Sunday, August 15, 2021

Afghanistan: What We Should Do.

 I thought I was alone in this opinion, but in Bloomberg's editorial today:

Even at this late date, the U.S. should stand with what remains of the national government and the heroic holdouts in the Afghan armed forces. Targeted U.S. air strikes and a rushed deployment of 5,000 American troops may yet stave off a collapse of the capital and buy precious time for evacuations. But no one should doubt the end game: In all likelihood, the Taliban will soon be in complete command.

And:

As a start, the administration must offer more help to the Afghan people. It should continue funding the government and military as long as they remain viable, while also offering aid to civil society. It should accelerate efforts to evacuate the roughly 17,000 Afghans who worked for the U.S. — as cooks, translators, drivers, security guards and engineers — and have now become targets, along with their families. It should make every possible effort to enable imperiled Afghans in the broader population to flee, including establishing air corridors. And it should work with its allies to establish a viable resettlement plan for refugees, while pressuring Pakistan and Iran to accept their share.

Not exactly my view.

I subscribe more to the "you broke it, you bought it" model of things.  And this is our responsibility.

We should stand with stand with the remaining Afghan forces still fighting, and by standing with them, go back in, in force while we still have a toehold.
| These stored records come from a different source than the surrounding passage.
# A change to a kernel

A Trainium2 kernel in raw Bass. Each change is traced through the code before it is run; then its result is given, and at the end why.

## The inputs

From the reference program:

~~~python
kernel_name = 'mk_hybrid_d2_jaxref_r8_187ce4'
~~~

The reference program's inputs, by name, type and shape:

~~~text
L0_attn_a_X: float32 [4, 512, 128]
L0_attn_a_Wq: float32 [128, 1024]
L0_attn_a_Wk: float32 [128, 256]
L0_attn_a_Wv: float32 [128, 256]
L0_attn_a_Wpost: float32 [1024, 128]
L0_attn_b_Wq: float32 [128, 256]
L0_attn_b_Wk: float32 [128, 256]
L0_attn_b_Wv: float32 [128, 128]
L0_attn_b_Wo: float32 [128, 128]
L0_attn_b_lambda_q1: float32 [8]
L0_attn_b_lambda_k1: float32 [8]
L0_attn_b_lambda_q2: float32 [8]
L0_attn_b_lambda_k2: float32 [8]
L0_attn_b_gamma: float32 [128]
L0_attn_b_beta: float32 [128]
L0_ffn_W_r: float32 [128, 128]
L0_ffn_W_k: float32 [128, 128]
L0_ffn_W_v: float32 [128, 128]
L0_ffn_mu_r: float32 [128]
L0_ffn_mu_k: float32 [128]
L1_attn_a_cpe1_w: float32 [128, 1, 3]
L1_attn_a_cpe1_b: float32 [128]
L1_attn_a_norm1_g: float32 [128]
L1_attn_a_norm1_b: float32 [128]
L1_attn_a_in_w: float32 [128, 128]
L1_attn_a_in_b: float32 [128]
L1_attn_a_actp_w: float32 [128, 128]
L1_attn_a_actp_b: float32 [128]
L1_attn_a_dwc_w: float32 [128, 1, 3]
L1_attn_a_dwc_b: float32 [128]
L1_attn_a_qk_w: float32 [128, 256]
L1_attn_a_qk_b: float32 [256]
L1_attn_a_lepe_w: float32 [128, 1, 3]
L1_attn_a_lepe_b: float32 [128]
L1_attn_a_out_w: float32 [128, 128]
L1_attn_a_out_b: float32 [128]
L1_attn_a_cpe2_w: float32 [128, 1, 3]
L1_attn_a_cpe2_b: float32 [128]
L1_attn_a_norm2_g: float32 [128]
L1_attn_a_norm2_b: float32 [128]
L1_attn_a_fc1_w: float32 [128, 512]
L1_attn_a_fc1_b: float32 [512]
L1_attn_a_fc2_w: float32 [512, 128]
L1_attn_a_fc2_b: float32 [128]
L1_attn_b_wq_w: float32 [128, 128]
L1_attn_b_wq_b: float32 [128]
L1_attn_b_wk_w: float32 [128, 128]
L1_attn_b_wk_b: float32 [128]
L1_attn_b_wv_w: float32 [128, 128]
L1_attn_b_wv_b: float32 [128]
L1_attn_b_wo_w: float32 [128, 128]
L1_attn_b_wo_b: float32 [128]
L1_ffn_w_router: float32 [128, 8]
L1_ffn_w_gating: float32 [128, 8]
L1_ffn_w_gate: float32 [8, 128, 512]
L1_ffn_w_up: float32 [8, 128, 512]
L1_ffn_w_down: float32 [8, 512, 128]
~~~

Let's be honest, the Taliban isn't the Herman Goering Division, or a seasoned NVA unit in 1975.  It's never been that adept of a fighting force.  It is, basically, a religiously motivated force of very light infantry.  If we go back in, it'll collapse rapidly.

We should.

But we won't. We will instead sit by cowardly and wring our hands about how awful this is, and in a few weeks be blaming the Afghans for their loss.

Not that this isn't without some merit. The country never put together a government anyone could love.  People who might wonder why the Saur Revolution happened in 1978 have an idea now. The country is a mess.

None of which proves the opposite.  A brave nation would go back in.  We're not going to do that.